Rossi und Simoncelli, die Motorrad-Brüder von der Adria, wohnten nur 30 Kilometer voneinander entfernt; manchmal trainierten sie zusammen in einem alten Steinbruch. Von Simoncelli stammt die Anekdote, wie er einmal eine Cross-Piste in der Heimat aufsuchte. "'Sind Sie Simoncelli, der berühmte Rennfahrer?' fragte mich der Wächter. Und als ich bejahte und mir schon vor Stolz der Kamm schwoll, da sagte der ganz trocken: ,Dann macht das hier für Sie 30 Euro'." Es waren solche Geschichten, die SuperSic populär machten wie zuvor nur Valentino Rossi, denn die Italiener lieben die Selbstironie. Das laute, nackensteife Machotum überlassen sie lieber ihren Politikern.

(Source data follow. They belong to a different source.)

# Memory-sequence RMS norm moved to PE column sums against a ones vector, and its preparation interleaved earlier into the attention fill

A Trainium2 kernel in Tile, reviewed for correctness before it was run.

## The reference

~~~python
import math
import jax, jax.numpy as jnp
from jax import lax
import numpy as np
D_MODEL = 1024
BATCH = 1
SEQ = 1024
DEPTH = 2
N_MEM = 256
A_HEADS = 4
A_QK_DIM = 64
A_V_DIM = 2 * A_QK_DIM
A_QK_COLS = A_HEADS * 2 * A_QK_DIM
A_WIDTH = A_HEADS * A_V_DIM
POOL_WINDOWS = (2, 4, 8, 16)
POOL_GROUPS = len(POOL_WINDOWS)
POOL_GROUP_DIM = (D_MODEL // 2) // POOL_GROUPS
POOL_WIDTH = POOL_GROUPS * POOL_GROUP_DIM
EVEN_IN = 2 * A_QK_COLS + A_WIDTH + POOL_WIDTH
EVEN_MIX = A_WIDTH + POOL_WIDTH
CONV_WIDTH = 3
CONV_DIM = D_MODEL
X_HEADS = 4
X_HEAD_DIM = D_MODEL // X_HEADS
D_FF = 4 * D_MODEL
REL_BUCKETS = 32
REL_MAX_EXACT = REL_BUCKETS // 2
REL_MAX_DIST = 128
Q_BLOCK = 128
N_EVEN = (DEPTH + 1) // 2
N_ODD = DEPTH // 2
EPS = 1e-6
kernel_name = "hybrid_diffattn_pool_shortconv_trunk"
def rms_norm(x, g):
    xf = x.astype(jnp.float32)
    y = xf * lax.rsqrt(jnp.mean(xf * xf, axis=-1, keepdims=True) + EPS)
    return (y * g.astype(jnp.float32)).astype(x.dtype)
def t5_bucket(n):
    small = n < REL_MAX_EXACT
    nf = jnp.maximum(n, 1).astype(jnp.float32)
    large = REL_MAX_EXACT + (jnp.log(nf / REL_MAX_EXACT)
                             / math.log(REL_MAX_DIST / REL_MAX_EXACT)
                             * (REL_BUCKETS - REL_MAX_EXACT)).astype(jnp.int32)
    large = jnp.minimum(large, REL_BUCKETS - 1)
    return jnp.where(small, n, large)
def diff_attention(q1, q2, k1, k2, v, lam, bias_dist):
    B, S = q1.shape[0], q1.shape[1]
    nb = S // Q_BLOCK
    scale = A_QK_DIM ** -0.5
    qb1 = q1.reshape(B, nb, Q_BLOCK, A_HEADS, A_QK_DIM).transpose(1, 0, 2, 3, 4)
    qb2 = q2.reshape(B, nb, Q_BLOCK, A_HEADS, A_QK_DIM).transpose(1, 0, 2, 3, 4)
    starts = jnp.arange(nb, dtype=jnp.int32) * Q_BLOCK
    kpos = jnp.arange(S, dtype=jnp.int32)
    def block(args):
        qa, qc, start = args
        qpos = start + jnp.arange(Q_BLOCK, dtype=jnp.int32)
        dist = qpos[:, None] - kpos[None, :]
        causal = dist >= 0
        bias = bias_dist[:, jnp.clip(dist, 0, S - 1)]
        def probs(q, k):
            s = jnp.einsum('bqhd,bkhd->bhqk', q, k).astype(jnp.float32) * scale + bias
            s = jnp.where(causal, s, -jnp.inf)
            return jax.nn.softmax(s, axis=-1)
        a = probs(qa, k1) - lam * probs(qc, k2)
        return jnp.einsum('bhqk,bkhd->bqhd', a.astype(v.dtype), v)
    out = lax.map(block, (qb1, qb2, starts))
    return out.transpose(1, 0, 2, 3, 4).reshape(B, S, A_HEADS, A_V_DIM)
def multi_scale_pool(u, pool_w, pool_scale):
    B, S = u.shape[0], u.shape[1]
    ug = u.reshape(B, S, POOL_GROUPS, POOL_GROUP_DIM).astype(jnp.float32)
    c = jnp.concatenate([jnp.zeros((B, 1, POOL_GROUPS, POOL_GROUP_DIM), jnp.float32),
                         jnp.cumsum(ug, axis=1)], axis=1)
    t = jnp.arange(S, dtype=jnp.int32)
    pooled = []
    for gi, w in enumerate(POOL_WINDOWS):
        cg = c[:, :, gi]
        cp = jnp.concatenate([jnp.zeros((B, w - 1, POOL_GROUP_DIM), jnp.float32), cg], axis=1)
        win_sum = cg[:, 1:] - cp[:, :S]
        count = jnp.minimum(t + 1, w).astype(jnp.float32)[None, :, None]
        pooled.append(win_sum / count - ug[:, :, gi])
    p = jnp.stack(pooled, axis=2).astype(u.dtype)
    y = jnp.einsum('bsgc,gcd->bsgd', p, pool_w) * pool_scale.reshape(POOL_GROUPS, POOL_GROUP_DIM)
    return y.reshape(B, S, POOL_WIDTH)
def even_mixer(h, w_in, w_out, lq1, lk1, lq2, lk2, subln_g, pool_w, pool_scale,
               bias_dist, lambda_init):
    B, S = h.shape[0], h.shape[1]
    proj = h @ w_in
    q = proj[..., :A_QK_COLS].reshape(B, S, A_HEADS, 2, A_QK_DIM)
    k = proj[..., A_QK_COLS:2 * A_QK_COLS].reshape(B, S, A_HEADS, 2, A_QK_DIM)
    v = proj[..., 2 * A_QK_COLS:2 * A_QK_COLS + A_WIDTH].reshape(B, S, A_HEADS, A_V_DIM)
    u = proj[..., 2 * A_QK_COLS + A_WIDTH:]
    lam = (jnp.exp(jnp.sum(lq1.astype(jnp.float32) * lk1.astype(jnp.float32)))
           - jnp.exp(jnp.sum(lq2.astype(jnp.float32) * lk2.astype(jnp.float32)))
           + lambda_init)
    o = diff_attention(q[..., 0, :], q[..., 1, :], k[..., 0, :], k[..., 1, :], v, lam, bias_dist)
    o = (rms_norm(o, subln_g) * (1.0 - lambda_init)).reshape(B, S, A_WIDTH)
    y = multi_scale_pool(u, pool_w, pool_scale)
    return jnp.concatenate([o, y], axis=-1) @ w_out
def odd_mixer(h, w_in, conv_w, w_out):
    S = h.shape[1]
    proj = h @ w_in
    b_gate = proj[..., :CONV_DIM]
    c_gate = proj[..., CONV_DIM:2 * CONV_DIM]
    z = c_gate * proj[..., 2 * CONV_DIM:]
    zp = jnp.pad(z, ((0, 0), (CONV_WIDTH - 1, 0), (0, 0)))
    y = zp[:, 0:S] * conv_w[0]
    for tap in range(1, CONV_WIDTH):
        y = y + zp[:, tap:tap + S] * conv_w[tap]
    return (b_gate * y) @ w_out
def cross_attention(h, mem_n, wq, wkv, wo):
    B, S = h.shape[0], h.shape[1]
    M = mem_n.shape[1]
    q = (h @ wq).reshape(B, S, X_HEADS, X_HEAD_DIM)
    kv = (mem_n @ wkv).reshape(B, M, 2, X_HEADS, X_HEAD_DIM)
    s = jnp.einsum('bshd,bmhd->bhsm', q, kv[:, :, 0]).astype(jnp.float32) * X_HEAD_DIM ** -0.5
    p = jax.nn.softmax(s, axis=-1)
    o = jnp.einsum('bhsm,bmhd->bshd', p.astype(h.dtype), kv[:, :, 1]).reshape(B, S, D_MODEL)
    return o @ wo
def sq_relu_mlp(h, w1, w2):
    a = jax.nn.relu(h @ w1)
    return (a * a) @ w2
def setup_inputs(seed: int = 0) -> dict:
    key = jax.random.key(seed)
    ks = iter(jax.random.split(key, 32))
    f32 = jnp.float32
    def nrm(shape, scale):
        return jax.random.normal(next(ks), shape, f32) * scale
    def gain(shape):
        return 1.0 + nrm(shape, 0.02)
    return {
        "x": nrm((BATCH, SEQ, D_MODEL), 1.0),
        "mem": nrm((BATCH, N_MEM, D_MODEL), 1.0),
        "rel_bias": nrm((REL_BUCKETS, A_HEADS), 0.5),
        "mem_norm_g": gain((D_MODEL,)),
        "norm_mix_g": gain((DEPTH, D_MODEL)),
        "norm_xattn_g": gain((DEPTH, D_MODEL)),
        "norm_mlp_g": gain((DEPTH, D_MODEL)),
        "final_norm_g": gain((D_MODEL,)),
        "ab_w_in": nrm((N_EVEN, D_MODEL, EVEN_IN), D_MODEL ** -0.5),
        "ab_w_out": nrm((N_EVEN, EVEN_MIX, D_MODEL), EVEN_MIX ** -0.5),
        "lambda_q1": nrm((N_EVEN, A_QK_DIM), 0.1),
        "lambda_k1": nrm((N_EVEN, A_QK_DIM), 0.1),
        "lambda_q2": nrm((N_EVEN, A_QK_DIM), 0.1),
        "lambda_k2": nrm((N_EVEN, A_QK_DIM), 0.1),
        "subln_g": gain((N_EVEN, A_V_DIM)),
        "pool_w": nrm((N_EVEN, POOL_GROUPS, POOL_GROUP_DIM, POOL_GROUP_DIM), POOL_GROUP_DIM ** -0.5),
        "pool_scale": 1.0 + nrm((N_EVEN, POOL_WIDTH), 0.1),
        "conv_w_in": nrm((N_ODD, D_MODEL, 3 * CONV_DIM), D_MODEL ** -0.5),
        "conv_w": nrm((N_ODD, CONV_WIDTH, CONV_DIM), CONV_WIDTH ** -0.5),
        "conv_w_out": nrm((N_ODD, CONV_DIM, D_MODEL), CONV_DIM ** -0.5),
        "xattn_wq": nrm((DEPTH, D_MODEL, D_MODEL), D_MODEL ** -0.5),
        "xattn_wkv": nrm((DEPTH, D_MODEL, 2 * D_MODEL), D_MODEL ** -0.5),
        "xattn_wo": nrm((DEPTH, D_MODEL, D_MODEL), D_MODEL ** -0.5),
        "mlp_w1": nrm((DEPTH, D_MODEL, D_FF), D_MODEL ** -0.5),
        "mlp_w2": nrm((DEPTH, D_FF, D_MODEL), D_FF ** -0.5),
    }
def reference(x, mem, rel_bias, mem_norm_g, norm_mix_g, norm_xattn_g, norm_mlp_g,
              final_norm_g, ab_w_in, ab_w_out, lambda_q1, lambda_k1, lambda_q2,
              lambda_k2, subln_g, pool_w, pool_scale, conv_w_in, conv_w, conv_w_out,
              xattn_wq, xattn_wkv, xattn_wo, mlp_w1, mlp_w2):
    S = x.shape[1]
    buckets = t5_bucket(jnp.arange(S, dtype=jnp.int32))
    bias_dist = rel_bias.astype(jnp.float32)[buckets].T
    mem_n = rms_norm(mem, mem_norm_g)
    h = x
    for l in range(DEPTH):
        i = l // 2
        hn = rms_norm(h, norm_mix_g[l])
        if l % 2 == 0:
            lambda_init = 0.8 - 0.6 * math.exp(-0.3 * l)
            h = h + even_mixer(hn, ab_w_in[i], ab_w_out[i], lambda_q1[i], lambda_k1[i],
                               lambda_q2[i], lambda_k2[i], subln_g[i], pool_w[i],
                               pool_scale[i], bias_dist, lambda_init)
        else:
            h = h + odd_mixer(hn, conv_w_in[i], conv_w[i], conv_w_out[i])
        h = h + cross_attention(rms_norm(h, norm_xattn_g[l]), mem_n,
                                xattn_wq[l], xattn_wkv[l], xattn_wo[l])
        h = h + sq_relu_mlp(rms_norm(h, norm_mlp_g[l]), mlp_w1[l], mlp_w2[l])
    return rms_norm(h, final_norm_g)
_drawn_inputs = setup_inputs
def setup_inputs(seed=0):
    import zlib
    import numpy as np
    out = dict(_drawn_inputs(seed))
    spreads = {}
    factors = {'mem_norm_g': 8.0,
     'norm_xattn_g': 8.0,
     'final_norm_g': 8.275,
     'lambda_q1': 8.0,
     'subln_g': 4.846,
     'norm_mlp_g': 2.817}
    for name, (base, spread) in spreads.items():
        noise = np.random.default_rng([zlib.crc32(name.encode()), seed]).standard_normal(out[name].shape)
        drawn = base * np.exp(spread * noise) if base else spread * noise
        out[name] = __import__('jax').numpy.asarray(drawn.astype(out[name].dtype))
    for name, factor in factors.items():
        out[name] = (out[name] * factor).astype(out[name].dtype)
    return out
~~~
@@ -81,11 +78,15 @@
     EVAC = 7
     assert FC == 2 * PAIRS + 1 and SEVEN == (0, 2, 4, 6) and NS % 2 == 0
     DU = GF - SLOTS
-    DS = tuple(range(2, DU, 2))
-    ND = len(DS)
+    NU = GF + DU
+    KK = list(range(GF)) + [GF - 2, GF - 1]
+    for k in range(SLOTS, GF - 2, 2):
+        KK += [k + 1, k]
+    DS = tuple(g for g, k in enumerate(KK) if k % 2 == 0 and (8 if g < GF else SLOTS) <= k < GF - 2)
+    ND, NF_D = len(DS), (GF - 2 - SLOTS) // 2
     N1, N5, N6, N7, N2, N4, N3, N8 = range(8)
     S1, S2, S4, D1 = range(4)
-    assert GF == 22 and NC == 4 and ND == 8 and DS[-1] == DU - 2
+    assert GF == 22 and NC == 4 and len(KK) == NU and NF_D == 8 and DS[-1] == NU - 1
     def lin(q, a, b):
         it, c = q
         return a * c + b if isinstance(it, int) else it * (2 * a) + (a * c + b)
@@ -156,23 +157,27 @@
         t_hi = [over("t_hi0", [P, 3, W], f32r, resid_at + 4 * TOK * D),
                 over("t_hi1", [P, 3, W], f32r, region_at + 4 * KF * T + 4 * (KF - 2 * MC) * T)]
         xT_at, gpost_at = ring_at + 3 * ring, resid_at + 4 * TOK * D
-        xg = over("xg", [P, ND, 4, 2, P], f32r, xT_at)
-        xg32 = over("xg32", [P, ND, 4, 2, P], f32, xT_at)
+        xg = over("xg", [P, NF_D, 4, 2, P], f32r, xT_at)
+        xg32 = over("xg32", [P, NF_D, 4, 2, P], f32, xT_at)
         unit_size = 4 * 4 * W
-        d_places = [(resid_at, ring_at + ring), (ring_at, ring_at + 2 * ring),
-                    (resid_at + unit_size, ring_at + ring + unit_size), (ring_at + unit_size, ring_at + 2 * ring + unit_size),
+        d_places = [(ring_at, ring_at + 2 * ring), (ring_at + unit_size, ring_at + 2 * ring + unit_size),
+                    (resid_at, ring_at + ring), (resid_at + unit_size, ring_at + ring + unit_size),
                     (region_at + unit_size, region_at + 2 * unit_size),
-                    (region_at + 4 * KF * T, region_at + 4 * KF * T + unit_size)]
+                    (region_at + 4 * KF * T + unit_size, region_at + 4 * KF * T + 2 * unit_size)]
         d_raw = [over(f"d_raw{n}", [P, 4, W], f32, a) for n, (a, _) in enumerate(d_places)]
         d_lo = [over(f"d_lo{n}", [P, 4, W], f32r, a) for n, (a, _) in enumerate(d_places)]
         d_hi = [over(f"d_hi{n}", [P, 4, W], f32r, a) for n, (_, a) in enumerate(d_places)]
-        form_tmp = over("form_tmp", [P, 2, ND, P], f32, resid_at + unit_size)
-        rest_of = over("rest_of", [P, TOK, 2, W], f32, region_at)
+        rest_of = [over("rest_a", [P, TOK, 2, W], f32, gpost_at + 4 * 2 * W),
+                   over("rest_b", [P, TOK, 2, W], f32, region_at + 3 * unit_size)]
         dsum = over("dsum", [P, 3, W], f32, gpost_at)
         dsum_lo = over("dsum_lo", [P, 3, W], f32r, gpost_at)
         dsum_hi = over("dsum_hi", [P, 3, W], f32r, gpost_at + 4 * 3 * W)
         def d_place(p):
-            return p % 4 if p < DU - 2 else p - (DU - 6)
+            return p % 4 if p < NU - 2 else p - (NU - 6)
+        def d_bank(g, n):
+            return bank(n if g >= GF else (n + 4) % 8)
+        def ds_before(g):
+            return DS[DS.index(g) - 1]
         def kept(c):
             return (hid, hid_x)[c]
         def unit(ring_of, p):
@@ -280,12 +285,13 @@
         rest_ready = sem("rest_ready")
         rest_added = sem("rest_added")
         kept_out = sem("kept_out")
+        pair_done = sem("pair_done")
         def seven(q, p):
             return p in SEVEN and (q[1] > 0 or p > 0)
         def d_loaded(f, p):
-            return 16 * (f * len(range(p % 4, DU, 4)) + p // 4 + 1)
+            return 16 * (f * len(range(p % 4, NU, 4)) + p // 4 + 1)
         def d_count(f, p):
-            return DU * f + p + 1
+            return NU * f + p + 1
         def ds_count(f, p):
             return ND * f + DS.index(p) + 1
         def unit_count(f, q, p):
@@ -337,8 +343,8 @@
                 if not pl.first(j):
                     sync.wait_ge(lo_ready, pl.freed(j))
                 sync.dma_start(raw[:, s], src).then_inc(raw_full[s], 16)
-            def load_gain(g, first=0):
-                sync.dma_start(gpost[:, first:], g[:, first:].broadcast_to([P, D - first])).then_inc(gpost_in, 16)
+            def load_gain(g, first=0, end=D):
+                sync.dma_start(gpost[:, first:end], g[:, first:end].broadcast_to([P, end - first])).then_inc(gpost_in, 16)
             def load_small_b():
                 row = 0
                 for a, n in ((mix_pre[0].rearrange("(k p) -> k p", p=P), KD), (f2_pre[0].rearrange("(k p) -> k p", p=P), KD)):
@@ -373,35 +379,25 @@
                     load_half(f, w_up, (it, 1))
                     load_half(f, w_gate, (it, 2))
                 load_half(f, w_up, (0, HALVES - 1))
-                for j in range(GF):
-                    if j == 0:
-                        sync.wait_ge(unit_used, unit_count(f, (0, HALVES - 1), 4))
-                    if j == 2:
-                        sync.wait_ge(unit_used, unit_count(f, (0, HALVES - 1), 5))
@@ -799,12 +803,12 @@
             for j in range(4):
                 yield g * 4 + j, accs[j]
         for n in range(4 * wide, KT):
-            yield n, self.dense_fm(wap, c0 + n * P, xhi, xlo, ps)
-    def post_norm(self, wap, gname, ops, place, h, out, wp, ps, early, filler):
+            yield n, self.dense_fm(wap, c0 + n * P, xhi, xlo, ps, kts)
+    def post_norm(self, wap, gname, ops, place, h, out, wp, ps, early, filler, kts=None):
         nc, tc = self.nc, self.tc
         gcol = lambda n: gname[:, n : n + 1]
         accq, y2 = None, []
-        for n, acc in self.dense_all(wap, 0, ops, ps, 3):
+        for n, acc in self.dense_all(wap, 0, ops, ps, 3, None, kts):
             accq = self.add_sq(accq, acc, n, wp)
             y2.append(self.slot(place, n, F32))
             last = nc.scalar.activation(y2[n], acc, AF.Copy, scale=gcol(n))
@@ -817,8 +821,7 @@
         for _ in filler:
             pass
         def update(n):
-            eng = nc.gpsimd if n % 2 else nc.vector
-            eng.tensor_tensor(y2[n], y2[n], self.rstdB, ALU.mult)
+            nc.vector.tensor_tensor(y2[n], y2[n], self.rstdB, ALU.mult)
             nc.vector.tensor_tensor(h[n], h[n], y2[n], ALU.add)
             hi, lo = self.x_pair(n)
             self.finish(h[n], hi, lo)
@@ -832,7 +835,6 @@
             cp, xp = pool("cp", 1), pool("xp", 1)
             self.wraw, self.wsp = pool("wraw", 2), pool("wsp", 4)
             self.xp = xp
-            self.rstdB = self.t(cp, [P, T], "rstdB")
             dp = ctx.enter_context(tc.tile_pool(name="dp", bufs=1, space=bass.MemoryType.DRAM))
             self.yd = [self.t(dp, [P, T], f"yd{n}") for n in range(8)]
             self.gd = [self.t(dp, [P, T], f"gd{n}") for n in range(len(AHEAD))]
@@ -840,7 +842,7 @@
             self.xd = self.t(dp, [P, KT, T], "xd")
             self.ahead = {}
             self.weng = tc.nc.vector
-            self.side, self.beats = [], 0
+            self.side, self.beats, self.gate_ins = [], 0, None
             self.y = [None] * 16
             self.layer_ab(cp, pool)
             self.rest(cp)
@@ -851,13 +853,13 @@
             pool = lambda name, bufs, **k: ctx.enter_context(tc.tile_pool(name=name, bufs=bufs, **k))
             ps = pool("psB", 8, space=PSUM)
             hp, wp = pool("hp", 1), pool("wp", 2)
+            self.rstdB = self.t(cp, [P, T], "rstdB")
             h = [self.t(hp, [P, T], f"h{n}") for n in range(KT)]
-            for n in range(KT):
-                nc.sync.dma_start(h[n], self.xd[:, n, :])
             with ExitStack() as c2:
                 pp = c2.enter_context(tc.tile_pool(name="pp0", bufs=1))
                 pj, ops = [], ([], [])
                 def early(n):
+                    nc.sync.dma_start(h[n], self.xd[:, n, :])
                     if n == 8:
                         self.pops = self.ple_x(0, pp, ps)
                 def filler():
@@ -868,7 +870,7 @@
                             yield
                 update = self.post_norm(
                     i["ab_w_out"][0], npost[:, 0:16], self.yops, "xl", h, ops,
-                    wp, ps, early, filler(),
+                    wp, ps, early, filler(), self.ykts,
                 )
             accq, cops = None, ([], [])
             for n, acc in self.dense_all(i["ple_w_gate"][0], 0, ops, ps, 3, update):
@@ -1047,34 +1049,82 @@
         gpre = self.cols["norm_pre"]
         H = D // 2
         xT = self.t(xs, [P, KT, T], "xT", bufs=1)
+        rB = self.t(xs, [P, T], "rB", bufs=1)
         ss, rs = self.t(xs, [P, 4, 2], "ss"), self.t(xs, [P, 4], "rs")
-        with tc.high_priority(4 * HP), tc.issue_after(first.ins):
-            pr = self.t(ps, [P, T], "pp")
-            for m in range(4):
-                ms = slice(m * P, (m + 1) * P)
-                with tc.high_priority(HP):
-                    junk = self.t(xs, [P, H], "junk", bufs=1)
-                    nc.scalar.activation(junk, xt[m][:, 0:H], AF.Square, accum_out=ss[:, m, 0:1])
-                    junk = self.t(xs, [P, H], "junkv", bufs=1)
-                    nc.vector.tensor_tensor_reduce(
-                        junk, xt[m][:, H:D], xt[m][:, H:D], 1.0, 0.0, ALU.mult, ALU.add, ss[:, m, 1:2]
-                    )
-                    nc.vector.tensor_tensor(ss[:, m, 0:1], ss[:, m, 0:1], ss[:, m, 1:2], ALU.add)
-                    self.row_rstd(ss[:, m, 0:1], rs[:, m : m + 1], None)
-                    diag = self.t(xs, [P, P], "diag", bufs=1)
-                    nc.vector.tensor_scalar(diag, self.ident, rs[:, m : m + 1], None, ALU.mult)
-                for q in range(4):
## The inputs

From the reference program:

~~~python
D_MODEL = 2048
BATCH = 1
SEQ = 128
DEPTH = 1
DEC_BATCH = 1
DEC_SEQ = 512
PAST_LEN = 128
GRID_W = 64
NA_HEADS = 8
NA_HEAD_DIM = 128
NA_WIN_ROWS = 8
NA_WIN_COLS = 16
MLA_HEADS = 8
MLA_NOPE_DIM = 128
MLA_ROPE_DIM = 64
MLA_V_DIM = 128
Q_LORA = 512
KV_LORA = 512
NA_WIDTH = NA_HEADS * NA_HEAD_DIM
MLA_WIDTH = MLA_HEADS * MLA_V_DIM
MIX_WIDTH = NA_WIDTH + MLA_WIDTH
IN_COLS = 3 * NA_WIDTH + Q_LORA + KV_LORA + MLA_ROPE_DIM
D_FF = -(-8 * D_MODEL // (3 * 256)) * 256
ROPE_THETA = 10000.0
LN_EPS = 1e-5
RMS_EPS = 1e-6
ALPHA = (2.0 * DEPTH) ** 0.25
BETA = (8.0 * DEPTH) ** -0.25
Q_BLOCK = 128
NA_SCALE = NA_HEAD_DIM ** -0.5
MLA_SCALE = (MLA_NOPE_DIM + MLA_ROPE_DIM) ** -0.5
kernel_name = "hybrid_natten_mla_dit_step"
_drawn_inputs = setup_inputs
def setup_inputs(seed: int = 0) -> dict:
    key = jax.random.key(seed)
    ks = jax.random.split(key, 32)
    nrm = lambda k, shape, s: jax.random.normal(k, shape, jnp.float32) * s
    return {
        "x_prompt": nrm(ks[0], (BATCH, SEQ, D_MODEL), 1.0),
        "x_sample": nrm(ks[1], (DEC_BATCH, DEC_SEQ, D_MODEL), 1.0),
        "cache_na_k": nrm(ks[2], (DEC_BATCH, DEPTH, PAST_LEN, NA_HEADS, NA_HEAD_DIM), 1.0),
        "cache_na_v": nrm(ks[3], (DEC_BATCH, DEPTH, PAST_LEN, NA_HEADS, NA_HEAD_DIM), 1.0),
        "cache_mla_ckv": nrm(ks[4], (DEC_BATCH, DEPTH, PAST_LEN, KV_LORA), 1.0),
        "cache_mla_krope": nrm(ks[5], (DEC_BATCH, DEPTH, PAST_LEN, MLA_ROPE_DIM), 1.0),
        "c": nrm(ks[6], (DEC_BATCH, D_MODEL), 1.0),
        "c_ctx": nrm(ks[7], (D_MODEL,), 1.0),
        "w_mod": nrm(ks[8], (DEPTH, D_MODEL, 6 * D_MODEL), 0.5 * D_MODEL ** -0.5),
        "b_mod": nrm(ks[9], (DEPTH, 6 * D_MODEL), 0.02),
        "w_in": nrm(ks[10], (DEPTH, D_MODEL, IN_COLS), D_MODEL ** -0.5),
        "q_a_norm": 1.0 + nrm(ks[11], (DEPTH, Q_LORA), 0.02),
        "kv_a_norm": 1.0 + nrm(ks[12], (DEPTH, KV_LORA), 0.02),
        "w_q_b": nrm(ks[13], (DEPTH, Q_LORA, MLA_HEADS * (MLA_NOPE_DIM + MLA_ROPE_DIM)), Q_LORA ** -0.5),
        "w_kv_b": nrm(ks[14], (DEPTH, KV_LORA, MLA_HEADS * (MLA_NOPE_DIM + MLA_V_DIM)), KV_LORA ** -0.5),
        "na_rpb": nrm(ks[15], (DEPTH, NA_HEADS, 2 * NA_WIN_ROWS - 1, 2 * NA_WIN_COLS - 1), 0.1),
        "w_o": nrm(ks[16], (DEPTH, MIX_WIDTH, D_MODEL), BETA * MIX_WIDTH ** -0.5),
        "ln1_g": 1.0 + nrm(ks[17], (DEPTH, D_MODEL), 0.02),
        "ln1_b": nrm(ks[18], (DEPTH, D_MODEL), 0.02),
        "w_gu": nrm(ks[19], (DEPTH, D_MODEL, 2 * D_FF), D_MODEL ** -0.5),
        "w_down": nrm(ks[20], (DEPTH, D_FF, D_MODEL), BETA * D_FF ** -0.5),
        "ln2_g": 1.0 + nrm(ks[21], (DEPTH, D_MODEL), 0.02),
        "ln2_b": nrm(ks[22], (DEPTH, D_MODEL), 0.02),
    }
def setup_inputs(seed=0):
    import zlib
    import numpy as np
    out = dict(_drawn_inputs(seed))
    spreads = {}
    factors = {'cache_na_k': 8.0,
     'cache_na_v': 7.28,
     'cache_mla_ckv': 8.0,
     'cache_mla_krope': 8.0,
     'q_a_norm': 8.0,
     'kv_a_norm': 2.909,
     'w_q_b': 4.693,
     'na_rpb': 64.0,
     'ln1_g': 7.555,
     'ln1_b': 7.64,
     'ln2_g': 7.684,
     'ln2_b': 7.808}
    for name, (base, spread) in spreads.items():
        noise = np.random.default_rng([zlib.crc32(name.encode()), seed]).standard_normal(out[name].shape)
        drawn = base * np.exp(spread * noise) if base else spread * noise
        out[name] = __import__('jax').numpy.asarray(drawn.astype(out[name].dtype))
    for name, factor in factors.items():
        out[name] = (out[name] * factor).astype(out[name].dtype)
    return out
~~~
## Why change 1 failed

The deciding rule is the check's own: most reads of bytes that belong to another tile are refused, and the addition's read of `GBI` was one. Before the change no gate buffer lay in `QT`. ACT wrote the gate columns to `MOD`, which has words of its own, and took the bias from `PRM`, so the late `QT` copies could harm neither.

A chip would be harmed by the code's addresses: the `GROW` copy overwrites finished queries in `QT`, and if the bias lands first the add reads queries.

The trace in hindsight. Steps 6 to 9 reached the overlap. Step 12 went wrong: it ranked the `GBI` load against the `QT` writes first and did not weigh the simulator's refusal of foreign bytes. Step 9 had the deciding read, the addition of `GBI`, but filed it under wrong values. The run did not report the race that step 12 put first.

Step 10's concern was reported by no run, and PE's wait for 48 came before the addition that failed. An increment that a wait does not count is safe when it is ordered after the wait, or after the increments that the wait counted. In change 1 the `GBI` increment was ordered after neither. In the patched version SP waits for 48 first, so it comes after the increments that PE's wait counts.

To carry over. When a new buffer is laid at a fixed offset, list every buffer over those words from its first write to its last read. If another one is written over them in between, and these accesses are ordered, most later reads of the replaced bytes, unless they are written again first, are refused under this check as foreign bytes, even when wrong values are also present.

Marco Simoncelli wird am Dienstag in Rom erwartet, sein Vater wird ihn auf diesem letzten Flug begleiten, wie immer. Er wird wohl am Mittwoch in seinem Heimatstädtchen Coriano begraben werden, am Abend spielt sein Lieblingsverein AC Mailand gegen Parma. SuperSic hatte für das Spiel schon eine Karte.

In zwei Wochen wird in Valencia/Spanien die Moto-GP-Saison zu Ende gehen. Wird es die letzte sein für den großen Valentino Rossi? "Valentino denkt absolut nicht daran, seine Karriere zu beenden", versicherte am Montag ein Sprecher; das Dementi kam zu eilig, um nicht verdächtig zu wirken. Rossi ist 32, er jagt schon eine ganze Weile jenen Erfolgen hinterher, die er früher so leichtherzig einfuhr, derzeit ist er auf Platz sieben der Fahrerwertung. Die Frage, ob er bleibt oder geht, wird nach dem Tod von Marco Simoncelli den Motorsport weitaus mehr beschäftigen als das statistische Detail von Casey Stoners vorzeitigem Gewinn des Weltmeistertitels.